All through his letters, like in the Ephesians passage I just quoted, believers
are said to die, get buried, rise and ascend just like Jesus. God, who is rich in mercy, out of the
great love with which he loved us even when we were dead through our
trespasses, made us alive together with Christ — by grace you have been
saved— and raised us up with him and seated us with him in the heavenly
places in Christ Jesus.
What is true of God who
in love came, died and rose is to be true of us Paul writes. I have been crucified with Christ; it is no
longer I who live, but it is Christ who lives in me. And the life I now live in
the flesh I live by faith in the Son of God, who loved me and gave himself
for me.
The sacrament of
baptism contains all of this potential shaping of our lives to be like God as
Paul taught in his letter to Rome. I strongly commend reading Romans for more
meat of the kind I am sharing. It is probably the most significant Christian
writing and it’s shaped the Christian vision of God as much as words can ever
shape that vision. Do you not know Paul writes in Romans 6:3-4 that all of us who have been baptized into Christ Jesus were baptized
into his death? Therefore we have been buried with him by baptism into
death, so that, just as Christ was raised from the dead by the glory of the
Father, so we too might walk in newness of life.
Paul’s view of God is
inseparable from Jesus Christ with whom he has a mystical union. He looks at
the Cross and sees our cleansing from
sin into holiness. He walks with the risen Lord Jesus who gives us newness of life. He witnesses in his
writings how the Holy Spirit pours the love of Jesus into our hearts.

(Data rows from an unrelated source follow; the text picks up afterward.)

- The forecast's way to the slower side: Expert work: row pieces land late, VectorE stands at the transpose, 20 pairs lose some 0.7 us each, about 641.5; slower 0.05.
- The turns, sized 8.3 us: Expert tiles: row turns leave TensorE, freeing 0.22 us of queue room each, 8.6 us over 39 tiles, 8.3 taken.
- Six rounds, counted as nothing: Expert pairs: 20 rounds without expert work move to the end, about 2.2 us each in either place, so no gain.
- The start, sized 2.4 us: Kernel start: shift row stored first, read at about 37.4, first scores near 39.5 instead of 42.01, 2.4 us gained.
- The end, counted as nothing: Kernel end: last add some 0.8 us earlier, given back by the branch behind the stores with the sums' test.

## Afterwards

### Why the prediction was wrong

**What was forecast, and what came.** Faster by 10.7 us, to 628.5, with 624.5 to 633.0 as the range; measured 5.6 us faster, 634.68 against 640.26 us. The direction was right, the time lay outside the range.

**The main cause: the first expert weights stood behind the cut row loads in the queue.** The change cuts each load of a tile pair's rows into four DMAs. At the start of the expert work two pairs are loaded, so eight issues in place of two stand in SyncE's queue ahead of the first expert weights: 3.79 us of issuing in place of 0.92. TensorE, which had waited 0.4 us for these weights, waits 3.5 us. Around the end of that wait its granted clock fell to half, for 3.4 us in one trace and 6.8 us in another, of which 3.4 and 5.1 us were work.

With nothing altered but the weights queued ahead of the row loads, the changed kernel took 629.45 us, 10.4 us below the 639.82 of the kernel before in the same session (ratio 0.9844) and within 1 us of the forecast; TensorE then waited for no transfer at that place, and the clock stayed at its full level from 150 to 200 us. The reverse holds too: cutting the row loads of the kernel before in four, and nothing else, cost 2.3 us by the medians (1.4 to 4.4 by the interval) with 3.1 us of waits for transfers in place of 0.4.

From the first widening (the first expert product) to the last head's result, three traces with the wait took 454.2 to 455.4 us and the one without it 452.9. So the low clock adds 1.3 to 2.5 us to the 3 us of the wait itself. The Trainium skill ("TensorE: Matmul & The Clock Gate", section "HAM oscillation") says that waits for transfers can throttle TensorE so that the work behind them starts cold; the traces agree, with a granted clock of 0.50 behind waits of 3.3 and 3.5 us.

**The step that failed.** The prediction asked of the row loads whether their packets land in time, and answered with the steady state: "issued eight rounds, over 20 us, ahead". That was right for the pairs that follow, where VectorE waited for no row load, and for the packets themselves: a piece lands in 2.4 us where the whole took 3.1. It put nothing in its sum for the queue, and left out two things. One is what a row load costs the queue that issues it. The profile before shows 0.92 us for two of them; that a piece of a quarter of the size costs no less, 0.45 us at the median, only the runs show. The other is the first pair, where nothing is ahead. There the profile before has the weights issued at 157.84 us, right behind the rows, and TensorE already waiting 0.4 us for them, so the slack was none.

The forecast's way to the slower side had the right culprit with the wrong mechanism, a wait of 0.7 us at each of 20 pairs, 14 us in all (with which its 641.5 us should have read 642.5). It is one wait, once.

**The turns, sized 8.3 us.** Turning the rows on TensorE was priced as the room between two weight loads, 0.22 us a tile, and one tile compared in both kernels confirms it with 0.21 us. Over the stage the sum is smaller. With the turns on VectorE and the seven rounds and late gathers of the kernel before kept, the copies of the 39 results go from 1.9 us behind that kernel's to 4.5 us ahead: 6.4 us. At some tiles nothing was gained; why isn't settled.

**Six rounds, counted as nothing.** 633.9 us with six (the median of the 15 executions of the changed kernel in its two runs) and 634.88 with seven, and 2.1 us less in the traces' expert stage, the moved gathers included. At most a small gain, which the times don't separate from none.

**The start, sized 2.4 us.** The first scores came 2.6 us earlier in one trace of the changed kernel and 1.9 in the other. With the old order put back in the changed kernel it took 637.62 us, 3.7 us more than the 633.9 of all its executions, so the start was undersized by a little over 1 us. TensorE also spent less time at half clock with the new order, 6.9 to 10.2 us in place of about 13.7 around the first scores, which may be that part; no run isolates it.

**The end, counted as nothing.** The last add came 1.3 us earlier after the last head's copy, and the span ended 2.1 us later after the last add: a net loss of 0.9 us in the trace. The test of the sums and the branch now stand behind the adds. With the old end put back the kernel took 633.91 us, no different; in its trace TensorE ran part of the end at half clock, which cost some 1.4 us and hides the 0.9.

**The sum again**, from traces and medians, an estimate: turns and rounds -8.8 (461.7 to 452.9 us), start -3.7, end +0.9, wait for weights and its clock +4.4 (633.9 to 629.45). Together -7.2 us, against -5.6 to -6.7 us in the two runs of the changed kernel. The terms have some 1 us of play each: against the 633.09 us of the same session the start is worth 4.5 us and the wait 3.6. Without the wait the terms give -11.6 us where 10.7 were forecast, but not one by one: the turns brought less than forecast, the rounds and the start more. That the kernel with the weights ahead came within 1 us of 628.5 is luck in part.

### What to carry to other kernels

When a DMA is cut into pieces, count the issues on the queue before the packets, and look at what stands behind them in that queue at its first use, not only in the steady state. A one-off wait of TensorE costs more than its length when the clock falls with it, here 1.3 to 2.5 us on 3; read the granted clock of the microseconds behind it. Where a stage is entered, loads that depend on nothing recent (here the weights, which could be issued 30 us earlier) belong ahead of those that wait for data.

If you’ve no time to read much of Paul this week, at least try reading
Romans Chapter 8. It’s one of my own purple passages that speaks of life and
love in Jesus Christ. In verse 11 it speaks of God who gives life to (our) mortal bodies…through his Spirit that dwells in
(us). It goes on in v28 of Romans 8 to say words of supreme encouragement: all things work together for good for those
who love God. The last verse of Chapter 8 in the Message translation reads:
Absolutely nothing can get between us and
God’s love because of the way that Jesus our Master has embraced us.

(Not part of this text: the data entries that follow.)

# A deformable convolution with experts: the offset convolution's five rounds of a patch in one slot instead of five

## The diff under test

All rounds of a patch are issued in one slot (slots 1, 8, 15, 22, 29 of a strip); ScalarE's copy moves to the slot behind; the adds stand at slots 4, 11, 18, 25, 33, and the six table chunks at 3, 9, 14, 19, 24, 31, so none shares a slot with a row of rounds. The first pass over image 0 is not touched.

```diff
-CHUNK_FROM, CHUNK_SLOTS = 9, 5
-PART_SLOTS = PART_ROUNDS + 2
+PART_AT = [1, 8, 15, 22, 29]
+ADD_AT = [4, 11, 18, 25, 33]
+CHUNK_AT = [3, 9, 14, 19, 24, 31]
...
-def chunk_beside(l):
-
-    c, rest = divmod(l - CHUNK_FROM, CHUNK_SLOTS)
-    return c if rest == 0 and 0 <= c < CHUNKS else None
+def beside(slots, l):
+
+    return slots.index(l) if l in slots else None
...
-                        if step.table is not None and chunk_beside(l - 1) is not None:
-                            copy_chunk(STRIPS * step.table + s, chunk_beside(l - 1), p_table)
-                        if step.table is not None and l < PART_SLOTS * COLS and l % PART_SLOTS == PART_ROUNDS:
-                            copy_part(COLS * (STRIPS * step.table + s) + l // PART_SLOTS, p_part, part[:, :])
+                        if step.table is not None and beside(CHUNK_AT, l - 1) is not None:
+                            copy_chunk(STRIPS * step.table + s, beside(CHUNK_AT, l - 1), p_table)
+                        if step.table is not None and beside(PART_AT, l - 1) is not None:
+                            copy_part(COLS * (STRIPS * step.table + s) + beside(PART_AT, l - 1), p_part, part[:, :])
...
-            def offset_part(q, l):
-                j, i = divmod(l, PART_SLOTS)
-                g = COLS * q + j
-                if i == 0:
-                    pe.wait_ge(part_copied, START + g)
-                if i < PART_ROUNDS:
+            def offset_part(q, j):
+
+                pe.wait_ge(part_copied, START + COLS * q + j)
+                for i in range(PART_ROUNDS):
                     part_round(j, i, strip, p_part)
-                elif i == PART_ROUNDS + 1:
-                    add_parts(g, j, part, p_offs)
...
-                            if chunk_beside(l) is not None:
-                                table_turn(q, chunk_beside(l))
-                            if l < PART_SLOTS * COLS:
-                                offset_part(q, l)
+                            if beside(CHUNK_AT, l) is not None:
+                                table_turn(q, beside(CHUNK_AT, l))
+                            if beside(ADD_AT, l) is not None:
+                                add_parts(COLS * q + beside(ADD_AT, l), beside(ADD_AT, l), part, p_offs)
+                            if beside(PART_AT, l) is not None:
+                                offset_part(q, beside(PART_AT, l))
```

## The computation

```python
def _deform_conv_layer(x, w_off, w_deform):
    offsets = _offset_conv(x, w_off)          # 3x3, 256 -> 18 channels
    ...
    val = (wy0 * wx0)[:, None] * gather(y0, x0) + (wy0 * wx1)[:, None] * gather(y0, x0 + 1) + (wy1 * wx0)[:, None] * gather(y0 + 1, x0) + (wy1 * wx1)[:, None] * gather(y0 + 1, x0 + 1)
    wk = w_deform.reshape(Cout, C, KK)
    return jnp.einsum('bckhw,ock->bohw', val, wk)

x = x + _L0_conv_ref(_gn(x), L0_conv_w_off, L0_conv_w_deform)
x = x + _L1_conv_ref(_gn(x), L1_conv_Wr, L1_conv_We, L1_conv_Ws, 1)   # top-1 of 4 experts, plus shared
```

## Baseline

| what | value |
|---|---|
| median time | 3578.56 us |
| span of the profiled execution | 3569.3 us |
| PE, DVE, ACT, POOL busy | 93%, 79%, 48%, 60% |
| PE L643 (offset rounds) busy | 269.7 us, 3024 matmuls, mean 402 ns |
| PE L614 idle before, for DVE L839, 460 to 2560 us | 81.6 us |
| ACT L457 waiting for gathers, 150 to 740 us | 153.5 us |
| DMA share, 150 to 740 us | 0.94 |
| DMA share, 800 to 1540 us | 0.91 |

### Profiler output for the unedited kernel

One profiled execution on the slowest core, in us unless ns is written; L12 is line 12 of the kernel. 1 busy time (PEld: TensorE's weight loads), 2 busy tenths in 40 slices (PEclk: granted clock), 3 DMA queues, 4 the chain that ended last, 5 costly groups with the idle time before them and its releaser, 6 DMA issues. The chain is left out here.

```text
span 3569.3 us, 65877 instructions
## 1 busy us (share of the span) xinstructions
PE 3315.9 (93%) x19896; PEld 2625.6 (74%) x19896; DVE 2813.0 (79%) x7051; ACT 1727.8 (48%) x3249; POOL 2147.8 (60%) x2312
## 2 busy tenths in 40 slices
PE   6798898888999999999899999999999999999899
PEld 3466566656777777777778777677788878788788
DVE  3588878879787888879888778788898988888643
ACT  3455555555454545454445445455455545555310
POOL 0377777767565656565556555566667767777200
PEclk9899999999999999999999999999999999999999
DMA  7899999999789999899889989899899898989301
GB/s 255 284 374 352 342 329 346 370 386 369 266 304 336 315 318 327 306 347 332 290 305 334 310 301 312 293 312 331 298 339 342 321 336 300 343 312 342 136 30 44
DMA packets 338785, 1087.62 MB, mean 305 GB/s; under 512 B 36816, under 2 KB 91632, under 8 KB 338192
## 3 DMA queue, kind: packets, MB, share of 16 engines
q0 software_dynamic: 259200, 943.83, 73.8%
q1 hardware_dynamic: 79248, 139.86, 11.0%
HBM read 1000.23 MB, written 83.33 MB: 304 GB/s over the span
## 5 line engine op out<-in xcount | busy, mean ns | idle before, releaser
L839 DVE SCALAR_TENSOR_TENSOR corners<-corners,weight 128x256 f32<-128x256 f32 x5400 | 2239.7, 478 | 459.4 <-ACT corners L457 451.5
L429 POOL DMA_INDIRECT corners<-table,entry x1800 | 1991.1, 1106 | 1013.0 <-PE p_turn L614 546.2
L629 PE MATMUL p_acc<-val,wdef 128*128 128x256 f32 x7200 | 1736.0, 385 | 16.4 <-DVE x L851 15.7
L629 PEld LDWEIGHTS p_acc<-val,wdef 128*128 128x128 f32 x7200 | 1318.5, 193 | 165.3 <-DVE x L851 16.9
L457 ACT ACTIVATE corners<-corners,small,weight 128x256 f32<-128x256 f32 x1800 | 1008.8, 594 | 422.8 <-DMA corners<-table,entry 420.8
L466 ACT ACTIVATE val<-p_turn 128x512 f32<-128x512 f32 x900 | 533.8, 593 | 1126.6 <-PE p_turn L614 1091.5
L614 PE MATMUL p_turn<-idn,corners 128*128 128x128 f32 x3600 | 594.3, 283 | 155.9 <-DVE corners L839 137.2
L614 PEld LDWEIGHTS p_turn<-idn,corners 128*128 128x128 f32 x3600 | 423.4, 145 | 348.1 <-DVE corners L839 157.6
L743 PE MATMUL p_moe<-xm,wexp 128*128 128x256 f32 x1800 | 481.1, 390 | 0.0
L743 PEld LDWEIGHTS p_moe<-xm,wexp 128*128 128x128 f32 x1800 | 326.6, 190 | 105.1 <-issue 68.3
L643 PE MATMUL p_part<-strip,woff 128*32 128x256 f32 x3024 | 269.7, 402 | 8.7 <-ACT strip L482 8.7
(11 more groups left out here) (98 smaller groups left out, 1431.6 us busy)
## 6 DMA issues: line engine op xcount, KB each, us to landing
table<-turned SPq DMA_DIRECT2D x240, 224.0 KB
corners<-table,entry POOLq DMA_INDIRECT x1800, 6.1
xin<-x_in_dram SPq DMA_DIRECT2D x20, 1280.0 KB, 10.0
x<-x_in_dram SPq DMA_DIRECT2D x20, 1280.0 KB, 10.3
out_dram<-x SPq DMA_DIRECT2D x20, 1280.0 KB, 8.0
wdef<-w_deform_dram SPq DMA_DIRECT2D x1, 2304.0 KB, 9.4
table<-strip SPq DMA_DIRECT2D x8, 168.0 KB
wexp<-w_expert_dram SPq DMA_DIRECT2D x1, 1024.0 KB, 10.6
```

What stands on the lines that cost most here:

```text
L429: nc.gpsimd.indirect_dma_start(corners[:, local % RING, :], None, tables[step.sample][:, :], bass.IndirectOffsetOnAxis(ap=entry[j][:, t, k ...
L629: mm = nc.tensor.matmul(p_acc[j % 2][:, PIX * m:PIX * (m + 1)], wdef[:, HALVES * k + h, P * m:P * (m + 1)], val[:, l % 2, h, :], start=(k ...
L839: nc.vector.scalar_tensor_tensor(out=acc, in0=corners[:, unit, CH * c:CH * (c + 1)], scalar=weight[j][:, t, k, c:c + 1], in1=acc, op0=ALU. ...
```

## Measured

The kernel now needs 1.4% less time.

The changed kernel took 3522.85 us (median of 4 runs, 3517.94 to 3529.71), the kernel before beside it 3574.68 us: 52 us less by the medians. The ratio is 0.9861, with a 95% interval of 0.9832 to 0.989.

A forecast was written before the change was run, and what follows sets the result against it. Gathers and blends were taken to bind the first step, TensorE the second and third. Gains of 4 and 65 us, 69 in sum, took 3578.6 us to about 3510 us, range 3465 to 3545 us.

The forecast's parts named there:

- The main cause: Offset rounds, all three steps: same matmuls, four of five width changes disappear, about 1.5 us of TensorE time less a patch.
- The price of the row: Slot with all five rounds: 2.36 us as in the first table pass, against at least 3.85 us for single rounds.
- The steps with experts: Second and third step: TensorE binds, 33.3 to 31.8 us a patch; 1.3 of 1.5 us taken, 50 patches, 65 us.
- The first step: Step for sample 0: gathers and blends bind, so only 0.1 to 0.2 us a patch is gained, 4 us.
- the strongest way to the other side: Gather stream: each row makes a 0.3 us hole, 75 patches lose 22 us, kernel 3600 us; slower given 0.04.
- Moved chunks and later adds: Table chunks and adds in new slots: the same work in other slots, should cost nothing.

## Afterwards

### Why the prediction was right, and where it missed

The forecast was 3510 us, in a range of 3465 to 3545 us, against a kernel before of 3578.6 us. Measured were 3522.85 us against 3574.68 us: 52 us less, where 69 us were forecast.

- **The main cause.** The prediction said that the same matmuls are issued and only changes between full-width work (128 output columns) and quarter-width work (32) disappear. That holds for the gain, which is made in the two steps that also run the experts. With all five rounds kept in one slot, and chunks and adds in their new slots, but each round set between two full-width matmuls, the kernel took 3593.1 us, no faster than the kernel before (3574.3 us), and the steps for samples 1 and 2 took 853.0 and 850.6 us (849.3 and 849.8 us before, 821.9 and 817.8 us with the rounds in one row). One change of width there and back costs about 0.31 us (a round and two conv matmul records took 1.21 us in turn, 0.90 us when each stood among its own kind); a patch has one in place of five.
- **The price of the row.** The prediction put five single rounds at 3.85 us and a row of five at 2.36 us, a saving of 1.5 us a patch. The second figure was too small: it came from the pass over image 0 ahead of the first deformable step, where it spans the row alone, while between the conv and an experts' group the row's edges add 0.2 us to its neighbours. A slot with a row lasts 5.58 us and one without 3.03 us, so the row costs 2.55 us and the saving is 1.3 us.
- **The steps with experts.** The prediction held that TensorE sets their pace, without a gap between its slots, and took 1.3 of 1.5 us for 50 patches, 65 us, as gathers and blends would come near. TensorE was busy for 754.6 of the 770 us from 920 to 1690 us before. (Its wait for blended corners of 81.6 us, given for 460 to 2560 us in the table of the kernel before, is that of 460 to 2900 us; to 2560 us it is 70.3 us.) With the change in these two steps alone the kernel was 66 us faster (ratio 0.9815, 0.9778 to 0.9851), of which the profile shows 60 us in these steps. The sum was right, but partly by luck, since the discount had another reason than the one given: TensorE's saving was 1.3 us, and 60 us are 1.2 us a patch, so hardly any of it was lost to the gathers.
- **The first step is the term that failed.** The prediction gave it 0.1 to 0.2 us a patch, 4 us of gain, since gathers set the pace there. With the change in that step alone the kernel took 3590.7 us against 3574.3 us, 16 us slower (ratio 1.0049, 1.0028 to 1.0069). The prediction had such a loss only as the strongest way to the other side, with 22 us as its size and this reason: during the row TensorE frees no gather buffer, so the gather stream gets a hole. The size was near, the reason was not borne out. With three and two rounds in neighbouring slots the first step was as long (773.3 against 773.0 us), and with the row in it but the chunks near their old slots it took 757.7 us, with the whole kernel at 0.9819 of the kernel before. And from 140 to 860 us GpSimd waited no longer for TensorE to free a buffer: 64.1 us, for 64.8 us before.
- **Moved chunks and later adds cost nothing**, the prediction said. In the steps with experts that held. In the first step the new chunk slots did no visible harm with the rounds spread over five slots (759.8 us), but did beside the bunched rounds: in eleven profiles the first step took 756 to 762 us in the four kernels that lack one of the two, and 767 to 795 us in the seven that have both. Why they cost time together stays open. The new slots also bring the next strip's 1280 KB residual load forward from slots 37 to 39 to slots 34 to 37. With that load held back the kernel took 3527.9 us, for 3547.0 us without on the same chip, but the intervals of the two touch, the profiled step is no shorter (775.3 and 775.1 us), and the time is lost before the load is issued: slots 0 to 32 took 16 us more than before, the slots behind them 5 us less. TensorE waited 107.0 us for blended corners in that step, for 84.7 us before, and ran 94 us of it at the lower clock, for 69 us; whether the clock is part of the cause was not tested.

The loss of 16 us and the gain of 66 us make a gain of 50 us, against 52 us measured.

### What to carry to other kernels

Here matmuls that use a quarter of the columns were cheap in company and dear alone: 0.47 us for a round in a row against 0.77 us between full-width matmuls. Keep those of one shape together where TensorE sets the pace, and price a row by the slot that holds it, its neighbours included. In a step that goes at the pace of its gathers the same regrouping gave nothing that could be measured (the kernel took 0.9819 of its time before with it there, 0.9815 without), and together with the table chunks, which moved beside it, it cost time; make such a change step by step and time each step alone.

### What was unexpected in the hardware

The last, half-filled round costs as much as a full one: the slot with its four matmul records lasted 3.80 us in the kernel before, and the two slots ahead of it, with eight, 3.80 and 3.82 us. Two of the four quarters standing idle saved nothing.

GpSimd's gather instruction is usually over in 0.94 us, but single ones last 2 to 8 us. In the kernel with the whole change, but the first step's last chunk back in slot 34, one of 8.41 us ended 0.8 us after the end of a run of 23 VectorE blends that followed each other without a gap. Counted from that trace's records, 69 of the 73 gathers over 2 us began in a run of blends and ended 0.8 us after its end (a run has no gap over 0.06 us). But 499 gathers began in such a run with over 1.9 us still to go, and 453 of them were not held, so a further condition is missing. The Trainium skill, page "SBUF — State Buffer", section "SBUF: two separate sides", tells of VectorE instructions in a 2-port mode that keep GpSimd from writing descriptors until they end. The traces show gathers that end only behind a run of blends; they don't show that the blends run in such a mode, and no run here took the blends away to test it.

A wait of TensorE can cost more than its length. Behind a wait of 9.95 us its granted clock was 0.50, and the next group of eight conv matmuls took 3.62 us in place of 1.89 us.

The letter to the Romans and Paul’s other
twelve letters are a tonic to anyone’s Christian faith. Last week I mentioned how
the four shortest letters could be remembered using the vowel alphabet – a, e,
i, o – Galatians, Ephesians, Philippians, Colossians.

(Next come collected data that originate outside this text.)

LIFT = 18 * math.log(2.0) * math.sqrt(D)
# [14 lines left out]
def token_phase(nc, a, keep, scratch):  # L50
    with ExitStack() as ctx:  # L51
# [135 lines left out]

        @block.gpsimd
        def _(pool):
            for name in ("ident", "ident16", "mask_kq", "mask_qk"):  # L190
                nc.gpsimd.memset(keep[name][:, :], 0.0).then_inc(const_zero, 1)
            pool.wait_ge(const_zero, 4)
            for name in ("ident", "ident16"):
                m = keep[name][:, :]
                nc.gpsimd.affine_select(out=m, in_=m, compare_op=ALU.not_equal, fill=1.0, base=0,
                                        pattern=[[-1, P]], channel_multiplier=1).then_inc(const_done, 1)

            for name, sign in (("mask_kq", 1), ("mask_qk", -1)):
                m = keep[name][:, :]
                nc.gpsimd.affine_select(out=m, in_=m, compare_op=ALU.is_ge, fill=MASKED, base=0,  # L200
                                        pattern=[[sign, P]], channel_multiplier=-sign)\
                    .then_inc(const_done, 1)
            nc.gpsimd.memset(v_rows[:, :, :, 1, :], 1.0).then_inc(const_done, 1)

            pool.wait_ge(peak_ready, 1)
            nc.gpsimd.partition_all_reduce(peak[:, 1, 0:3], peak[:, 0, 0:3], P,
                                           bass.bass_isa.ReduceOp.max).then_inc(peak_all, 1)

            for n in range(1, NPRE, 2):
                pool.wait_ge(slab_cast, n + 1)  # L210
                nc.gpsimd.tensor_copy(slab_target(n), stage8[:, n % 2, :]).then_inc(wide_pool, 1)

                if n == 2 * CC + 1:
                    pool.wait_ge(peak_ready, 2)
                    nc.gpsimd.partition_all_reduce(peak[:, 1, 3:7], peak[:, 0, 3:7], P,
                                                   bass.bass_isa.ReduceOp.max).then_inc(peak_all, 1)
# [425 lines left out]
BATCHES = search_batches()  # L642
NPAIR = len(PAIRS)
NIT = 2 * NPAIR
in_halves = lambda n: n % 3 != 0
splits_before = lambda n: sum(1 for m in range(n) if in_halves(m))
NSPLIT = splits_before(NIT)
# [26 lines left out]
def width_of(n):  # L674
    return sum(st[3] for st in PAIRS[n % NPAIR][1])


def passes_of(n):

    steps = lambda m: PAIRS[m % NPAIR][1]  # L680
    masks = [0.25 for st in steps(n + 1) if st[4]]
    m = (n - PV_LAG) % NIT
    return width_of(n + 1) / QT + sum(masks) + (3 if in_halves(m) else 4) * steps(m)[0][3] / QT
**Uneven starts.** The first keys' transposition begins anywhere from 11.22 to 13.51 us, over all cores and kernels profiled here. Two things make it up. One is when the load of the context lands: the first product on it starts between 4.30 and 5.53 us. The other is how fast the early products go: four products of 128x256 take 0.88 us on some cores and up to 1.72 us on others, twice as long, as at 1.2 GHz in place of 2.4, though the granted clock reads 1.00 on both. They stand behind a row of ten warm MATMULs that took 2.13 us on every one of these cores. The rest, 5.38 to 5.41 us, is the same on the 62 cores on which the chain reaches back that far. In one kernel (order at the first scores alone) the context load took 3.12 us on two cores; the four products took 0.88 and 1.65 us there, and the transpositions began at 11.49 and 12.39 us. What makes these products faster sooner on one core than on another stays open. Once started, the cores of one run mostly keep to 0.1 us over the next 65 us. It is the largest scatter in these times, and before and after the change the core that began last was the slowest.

We’re reading Galatians on Sundays. Why not read Ephesians, full of God’s truth
and readable in 20 minutes, or Philippians, just as short and full of joy or
Colossians, again just 4 Chapters.
My
purpose this month and next is to give you a taster of Paul’s letters. You need
more than a ten minute sermon to get into Paul’s wisdom on God and once again times
up – though I’d again encourage you to put in extra time at home, pick up your
bible and let Paul speak to you himself – and God through him.